■ Work item:
Search the records for lines that contain the word "below". Copy them all.

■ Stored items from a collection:
______________________________

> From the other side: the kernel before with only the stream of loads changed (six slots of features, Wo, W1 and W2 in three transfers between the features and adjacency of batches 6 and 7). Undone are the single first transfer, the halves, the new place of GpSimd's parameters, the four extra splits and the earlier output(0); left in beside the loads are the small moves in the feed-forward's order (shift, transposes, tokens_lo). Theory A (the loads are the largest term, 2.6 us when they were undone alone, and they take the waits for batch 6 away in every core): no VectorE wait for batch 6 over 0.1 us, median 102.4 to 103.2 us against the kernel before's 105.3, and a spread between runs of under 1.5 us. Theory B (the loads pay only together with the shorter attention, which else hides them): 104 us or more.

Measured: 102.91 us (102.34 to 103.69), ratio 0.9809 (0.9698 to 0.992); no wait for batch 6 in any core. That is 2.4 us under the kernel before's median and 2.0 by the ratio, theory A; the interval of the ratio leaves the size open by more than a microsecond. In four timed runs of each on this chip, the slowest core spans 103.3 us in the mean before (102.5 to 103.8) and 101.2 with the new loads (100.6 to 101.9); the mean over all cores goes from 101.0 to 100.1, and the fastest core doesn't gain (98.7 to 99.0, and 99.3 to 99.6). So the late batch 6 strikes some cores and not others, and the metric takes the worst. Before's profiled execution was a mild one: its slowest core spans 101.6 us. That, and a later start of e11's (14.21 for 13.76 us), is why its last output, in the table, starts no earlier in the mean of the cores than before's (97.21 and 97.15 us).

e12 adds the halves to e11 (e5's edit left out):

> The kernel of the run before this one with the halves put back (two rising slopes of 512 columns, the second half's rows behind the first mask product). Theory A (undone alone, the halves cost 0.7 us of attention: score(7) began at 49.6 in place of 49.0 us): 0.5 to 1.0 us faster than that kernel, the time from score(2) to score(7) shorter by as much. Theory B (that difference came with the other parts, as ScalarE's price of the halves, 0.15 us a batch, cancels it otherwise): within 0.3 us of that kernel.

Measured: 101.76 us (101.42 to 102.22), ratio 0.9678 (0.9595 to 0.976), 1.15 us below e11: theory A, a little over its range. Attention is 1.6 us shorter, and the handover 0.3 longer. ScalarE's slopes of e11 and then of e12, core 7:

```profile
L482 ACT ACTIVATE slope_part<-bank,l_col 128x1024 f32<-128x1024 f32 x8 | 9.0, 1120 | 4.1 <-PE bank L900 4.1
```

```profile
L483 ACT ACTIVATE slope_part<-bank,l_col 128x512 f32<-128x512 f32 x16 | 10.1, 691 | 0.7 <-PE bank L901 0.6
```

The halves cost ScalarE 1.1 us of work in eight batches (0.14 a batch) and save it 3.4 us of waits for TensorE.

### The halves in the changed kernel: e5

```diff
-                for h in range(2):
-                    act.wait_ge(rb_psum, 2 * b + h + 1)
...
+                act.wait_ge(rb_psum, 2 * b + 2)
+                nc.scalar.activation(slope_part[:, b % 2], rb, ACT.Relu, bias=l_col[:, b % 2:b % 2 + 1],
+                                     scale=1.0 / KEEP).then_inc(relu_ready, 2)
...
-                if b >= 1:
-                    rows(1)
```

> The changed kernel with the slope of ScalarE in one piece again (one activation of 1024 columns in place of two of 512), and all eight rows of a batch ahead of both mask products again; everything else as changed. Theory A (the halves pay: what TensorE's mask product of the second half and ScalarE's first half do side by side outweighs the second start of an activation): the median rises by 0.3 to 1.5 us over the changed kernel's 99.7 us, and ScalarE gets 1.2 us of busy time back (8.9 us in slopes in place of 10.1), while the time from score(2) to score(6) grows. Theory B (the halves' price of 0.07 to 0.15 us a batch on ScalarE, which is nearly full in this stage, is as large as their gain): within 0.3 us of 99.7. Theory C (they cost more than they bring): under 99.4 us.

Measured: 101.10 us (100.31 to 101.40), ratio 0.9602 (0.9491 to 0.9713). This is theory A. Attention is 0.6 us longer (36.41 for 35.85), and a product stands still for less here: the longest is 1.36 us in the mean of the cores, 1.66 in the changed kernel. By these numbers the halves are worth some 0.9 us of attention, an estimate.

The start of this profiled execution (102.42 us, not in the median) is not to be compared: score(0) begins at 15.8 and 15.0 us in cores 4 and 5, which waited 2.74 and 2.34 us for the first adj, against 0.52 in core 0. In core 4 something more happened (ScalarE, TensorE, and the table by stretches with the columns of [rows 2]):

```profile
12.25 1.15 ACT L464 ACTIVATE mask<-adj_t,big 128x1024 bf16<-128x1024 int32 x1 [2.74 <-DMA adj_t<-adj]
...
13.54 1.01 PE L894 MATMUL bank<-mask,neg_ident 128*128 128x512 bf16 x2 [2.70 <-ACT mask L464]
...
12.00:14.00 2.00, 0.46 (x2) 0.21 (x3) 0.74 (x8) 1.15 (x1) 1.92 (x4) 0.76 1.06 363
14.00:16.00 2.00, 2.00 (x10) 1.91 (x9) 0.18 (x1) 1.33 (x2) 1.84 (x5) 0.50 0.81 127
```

______________________________

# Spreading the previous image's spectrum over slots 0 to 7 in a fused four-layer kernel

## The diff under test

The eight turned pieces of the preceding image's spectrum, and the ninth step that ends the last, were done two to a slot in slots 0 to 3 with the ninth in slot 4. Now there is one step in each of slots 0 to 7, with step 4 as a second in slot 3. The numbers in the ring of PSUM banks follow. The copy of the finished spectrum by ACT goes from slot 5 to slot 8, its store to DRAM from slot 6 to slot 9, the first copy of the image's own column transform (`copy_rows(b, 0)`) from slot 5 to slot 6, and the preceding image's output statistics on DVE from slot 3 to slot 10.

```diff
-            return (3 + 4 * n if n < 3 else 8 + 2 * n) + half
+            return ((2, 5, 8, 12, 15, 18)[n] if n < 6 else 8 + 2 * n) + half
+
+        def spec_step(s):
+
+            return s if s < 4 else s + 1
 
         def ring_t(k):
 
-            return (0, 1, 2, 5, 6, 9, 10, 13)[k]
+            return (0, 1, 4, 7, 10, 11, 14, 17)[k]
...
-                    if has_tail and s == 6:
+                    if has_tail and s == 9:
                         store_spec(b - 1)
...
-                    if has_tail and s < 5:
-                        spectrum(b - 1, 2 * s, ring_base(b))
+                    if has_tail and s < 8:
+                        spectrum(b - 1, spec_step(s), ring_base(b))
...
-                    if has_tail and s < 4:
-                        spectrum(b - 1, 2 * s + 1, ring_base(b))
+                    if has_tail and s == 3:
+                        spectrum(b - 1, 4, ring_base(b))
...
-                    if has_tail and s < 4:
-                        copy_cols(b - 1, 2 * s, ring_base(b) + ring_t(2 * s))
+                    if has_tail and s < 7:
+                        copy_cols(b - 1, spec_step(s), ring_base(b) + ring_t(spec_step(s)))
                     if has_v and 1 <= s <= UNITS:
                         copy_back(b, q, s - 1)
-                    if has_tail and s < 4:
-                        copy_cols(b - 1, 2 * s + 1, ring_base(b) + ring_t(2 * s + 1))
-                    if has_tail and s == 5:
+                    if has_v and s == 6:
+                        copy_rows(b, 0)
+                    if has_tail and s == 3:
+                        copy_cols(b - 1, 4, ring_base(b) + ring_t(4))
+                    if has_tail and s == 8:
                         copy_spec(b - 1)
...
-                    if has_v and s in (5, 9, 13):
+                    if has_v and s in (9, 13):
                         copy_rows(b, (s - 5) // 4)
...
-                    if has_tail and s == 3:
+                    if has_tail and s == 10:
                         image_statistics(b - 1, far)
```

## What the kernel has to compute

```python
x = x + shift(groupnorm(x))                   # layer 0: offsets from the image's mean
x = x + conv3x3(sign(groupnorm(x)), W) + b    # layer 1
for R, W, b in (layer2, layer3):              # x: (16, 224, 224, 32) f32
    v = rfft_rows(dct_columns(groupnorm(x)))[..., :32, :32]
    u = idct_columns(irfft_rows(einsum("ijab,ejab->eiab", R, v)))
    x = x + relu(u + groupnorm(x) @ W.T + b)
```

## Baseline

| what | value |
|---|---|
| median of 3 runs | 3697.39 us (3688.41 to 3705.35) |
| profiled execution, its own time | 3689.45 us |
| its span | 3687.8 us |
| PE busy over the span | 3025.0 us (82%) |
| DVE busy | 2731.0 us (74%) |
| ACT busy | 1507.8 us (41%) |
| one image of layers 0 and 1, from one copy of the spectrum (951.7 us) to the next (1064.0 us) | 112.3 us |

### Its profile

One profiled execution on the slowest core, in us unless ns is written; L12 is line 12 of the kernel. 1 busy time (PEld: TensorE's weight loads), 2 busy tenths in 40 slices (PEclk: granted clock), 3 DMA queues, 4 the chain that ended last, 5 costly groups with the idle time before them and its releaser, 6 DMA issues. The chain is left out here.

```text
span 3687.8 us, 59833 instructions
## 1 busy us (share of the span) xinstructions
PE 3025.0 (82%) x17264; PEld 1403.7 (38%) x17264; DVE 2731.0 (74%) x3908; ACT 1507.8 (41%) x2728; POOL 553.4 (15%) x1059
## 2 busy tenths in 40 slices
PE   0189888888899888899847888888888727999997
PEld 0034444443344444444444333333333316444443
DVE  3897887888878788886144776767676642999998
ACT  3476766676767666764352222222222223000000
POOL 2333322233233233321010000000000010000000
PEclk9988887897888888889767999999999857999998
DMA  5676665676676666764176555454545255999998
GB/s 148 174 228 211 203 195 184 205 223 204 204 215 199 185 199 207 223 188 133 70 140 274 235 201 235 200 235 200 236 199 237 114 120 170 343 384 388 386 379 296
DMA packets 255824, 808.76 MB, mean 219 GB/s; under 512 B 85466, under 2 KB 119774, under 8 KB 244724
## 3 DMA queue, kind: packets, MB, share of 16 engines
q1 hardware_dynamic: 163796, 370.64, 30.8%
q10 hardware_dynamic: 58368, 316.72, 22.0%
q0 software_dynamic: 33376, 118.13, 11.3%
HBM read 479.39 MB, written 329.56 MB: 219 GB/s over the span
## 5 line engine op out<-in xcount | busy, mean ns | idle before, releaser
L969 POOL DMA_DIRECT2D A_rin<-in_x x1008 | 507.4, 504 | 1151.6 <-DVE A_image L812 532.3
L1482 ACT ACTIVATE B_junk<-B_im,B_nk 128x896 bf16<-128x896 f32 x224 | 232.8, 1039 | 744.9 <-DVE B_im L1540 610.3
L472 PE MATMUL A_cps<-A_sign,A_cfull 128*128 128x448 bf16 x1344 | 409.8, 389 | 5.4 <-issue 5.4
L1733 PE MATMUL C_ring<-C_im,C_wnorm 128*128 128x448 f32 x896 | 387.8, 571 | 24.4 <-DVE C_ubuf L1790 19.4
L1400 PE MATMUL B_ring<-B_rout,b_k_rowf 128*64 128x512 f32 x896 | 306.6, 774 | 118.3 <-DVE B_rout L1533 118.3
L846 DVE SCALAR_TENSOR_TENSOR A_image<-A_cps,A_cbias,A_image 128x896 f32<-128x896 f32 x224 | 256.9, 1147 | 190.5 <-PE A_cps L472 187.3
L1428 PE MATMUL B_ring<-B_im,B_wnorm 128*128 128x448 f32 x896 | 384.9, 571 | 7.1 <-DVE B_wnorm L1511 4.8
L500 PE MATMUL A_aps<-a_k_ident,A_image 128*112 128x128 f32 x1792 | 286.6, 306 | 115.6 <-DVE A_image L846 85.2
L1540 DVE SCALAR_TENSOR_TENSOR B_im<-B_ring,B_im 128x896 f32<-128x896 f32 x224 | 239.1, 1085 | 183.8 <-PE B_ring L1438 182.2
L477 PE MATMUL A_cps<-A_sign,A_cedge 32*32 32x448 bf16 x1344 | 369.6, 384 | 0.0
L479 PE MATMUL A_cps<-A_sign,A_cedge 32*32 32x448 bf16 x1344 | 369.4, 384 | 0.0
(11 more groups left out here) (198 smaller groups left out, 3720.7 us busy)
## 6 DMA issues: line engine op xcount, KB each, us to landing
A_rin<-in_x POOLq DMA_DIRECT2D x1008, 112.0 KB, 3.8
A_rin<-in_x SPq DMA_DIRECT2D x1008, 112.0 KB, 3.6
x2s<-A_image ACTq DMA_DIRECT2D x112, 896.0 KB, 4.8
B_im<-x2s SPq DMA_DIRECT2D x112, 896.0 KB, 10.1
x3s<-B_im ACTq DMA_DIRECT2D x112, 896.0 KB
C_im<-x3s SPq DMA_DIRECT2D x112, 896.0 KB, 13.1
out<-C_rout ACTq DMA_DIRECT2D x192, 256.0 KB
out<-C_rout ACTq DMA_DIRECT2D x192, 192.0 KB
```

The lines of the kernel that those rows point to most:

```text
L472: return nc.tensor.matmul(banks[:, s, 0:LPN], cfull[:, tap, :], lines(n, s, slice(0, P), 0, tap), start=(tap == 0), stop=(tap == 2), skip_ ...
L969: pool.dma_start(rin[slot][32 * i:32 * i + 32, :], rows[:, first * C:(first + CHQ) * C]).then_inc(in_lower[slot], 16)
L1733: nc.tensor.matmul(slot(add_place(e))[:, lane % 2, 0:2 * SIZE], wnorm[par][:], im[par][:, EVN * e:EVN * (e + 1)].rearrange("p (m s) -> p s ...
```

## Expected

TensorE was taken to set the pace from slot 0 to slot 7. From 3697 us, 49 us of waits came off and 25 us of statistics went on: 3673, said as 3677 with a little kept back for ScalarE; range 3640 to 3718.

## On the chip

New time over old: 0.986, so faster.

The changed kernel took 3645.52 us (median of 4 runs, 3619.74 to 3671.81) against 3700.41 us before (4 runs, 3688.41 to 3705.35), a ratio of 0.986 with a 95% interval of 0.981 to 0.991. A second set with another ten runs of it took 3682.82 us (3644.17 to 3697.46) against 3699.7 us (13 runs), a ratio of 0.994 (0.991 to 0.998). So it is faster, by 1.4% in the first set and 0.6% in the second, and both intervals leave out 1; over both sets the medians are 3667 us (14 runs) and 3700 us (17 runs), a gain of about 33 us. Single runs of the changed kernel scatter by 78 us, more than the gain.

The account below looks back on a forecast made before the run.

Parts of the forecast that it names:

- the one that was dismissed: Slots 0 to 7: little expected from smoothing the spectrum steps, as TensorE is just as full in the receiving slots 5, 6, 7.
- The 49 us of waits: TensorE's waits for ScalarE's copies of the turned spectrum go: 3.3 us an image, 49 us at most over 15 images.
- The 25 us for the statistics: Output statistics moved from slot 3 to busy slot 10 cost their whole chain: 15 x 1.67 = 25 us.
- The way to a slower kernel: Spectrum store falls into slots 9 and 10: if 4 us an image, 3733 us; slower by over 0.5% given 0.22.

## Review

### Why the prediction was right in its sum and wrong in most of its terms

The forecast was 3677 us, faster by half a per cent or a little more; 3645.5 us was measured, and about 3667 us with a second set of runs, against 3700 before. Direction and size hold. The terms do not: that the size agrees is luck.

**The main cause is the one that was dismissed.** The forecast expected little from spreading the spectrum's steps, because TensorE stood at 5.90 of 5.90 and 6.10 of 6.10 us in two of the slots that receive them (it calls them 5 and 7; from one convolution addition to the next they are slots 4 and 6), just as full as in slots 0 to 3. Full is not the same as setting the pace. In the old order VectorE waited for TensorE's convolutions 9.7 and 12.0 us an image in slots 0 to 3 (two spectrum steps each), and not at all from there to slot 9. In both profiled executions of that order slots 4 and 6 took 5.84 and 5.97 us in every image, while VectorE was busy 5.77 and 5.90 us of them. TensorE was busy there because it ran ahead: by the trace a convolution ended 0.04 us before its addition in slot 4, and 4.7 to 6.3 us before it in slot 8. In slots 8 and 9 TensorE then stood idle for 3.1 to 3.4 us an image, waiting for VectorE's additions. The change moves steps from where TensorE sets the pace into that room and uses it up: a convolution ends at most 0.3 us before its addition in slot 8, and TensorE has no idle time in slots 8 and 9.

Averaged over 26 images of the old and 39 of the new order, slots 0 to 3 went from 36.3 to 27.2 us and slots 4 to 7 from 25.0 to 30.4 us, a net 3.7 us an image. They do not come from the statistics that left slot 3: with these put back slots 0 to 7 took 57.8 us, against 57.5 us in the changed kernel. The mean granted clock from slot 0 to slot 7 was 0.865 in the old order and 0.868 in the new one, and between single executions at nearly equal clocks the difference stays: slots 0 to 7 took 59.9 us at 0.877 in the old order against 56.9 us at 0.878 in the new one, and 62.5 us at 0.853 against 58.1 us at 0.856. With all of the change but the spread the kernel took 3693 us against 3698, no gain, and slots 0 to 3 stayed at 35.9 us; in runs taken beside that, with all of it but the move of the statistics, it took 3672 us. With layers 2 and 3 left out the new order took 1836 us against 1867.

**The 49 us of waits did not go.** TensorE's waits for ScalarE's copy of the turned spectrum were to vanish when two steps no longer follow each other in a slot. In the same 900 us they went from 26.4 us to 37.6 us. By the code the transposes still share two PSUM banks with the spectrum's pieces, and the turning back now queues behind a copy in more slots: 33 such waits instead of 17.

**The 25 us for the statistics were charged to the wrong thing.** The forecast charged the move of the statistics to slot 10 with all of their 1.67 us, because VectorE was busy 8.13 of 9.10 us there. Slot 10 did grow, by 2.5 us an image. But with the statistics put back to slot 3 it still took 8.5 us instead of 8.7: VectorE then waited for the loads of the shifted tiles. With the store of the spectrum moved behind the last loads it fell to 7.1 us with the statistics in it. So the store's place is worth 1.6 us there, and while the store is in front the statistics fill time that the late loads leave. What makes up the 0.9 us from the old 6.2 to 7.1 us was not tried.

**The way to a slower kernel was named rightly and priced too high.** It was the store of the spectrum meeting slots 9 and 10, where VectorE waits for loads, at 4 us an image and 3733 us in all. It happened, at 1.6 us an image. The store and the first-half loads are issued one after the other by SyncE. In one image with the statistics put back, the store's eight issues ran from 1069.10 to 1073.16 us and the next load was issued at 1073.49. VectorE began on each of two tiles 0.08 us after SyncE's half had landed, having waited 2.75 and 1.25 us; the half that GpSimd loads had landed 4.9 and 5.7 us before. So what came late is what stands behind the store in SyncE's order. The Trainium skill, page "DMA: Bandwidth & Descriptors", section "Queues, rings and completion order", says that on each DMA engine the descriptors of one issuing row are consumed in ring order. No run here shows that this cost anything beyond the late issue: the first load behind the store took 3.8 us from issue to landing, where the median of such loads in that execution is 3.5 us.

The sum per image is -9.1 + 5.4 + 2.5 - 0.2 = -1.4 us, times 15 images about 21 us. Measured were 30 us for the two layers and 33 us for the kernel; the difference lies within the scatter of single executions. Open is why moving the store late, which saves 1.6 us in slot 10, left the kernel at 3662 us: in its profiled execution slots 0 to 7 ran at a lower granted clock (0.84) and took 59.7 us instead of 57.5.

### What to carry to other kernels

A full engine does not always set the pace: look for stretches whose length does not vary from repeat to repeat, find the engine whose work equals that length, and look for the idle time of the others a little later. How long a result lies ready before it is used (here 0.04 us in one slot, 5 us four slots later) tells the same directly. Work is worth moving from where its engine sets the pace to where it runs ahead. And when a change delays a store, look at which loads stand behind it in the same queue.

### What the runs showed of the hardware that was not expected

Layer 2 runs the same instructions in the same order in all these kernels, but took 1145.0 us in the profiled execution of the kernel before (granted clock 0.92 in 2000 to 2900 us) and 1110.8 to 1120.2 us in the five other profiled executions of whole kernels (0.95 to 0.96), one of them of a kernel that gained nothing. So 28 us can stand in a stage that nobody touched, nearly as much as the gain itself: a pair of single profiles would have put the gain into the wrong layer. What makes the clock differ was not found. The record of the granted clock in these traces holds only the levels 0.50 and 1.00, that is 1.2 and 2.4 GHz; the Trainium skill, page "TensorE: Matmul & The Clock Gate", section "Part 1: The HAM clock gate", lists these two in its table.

______________________________

■ Solution to the problem:
Measured: 101.76 us (101.42 to 102.22), ratio 0.9678 (0.9595 to 0.976), 1.15 us below e11: theory A, a little over its range. Attention is 1.6 us shorter, and the handover 0.3 longer. ScalarE's slopes of e11 and then of e12, core 7:
The account below looks back on a forecast made before the run.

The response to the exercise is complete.